A beta blocker is any of a class of drugs that block impulses to certain nerve receptors (beta receptors) in various tissues throughout the body, including the heart, airways, and peripheral arteries. Beta blockers, also known as beta-adrenergic blocking agents, are generally prescribed to regulate the heart rate, reduce blood pressure, relieve angina (chest pain due to impaired blood supply to heart muscle), and improve survival following a heart attack. However, they are also being used in an increasingly wide range of other conditions, including glaucoma, liver disease, thyrotoxicosis (overactive thyroid gland), migraine, and anxiety states. Beta blockers are not suitable for all patients and are not used for patients with asthma or severe lung disease.
How beta blockers work
Beta blockers block beta-receptors – specific sites on body tissues where neurotransmitters (chemicals released from nerve endings) bind. There are two types of beta-receptor: beta1-receptors found in heart tissue and beta2-receptors found in the lungs, blood vessels, and other tissues. At these receptors, two chemicals, adrenaline and noradrenaline, are released from nerve endings in the sympathetic nervous system, the part of the involuntary nervous system that enables the body to deal with stress, anxiety, and exercise. These neurotransmitters bind to beta-receptors to increase the force and speed of the heartbeat, to dilate the airways to increase air flow to the lungs, and to dilate blood vessels.
Cardioselective beta blockers combine predominantly with beta1-receptors; noncardioselective beta blockers combine with both types. Beta blockers slow heart rate and reduce the force of contraction of heart muscle. These effects can be used to slow a fast heart rate and regulate abnormal rhythms.
Beta blockers prevent angina attacks by reducing the work performed by the heart muscle and so the heart's oxygen requirement. High blood pressure is reduced because the rate and force at which the heart pumps blood into the circulation system is lowered.
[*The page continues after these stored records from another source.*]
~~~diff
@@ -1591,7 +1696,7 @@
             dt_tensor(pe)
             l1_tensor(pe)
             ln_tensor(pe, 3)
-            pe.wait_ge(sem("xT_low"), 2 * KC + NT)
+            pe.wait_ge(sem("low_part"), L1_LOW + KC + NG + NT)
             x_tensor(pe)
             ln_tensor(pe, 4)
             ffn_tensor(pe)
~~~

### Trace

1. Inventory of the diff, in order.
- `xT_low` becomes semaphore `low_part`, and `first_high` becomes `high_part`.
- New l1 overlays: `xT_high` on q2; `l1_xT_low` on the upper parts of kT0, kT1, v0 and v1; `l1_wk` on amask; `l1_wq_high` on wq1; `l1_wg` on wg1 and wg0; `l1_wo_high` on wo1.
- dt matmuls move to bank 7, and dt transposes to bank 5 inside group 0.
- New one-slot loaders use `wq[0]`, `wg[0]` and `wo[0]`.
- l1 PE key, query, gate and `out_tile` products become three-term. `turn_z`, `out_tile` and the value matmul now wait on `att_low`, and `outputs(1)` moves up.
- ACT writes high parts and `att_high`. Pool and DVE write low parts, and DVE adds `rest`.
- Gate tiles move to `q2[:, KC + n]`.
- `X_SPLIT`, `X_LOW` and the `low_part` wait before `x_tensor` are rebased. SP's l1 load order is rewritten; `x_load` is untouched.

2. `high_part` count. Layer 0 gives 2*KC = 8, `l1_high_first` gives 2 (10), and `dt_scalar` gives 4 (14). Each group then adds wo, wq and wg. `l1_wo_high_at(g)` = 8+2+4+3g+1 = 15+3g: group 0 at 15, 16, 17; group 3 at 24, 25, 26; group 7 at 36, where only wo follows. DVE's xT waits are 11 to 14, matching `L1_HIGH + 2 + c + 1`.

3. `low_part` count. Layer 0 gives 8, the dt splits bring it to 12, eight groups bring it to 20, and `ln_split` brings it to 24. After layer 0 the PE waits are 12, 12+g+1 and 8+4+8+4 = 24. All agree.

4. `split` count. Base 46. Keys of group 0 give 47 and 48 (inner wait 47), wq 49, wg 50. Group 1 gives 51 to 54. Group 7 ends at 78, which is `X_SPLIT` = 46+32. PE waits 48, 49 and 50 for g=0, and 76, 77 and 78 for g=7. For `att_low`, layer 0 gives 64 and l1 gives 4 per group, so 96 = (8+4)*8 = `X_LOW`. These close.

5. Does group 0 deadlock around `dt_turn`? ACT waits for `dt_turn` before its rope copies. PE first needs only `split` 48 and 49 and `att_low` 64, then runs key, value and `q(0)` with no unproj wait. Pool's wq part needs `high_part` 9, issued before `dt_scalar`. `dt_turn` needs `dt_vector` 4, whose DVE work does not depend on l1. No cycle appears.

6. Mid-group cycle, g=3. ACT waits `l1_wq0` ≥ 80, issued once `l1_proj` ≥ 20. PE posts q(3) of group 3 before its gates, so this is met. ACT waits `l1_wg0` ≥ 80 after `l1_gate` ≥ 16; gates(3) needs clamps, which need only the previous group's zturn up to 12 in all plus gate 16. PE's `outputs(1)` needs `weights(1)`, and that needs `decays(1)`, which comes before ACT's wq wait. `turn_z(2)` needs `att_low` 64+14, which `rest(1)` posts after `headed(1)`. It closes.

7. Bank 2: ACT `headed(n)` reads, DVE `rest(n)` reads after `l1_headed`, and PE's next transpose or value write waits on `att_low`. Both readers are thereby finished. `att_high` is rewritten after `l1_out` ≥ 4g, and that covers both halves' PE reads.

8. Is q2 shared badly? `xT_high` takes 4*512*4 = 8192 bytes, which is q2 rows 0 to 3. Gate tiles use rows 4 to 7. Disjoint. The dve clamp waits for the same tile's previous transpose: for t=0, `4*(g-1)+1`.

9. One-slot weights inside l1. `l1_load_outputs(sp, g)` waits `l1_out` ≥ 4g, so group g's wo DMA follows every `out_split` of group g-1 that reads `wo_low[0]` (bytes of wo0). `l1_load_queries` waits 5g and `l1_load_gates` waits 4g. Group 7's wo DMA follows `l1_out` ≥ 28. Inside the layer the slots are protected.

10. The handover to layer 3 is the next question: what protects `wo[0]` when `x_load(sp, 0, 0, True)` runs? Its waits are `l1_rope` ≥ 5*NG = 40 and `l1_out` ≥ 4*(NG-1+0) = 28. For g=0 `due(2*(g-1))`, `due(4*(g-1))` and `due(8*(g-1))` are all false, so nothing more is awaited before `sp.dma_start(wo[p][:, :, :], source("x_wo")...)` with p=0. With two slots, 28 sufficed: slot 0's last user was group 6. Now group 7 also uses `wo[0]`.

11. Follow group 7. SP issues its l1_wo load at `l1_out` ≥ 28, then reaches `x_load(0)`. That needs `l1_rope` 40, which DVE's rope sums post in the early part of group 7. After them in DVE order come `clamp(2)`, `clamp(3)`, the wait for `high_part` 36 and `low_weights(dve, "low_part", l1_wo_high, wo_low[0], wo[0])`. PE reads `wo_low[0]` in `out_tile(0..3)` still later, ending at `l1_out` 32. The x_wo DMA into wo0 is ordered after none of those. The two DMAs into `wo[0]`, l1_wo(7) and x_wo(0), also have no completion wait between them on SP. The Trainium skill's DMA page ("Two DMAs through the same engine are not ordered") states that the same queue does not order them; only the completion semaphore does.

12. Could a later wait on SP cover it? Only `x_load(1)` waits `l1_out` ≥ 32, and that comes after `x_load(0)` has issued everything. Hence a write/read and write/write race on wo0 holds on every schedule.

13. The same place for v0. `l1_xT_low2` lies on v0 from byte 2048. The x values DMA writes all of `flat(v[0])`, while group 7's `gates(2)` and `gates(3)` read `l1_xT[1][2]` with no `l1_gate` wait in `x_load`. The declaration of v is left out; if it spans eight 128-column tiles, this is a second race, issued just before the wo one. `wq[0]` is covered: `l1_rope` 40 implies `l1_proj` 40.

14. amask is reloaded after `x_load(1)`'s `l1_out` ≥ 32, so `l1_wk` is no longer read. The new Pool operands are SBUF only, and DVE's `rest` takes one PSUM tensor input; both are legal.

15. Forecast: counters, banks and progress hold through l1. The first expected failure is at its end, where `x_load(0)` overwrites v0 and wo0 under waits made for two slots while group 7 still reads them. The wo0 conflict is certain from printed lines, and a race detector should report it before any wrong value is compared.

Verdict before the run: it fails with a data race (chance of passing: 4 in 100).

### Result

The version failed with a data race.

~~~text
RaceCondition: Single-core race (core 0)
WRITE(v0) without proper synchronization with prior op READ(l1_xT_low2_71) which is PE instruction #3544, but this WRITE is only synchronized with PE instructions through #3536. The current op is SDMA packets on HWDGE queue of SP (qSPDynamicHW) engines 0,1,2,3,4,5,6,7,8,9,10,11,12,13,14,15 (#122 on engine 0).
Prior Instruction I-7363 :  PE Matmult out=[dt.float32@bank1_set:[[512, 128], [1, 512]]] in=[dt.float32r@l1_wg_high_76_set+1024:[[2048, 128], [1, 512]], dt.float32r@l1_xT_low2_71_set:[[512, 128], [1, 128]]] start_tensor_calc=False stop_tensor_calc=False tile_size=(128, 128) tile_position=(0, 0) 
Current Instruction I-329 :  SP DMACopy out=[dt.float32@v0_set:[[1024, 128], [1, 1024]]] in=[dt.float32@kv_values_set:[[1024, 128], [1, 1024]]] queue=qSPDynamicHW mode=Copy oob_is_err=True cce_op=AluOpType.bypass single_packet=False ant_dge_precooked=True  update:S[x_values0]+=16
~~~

The effect of blocking beta-receptors on muscles elsewhere in the body is to reduce the muscle tremor of anxiety and an overactive thyroid gland. Beta blockers can help to reduce the frequency of migraine attacks by preventing the dilation of blood vessel surrounding the brain, which is responsible for the headache. In glaucoma they lower pressure in the eye by reducing fluid production in the eyeball.
Possible adverse effects
By reducing heart rate and air flow to the lungs, beta blockers may reduce an individual's capacity for strenuous exercise, although this may not be noticed if physical activity is already limited by heart problems.
Beta blockers may worsen the symptoms of asthma, bronchitis, or other forms of lung disease. They may also reduce the flow of blood to the limbs, and thus aggravate peripheral vascular disease.
If long-term treatment with beta blockers is abruptly withdrawn, there may a sudden severe reoccurrence of the patient's symptoms and a significant rise in blood pressure. These problems can be avoided by gradually decreasing the dose.
Acebutolol is a beta blocker commonly used in the treatment of high blood pressure (hypertension), angina, and certain types of arrhythmia (abnormal heart rhythms) in which the heart beats too rapidly. Acebutolol works by relaxing blood vessels and slowing heart rate to improve blood flow and decrease blood pressure.
Acebutolol comes as an oral capsule and is taken as prescribed, usually once or twice a day. Possible side effects include dizziness, lightheadedness, lethargy, headache, constipation, diarrhea, upset stomach, and muscle aches.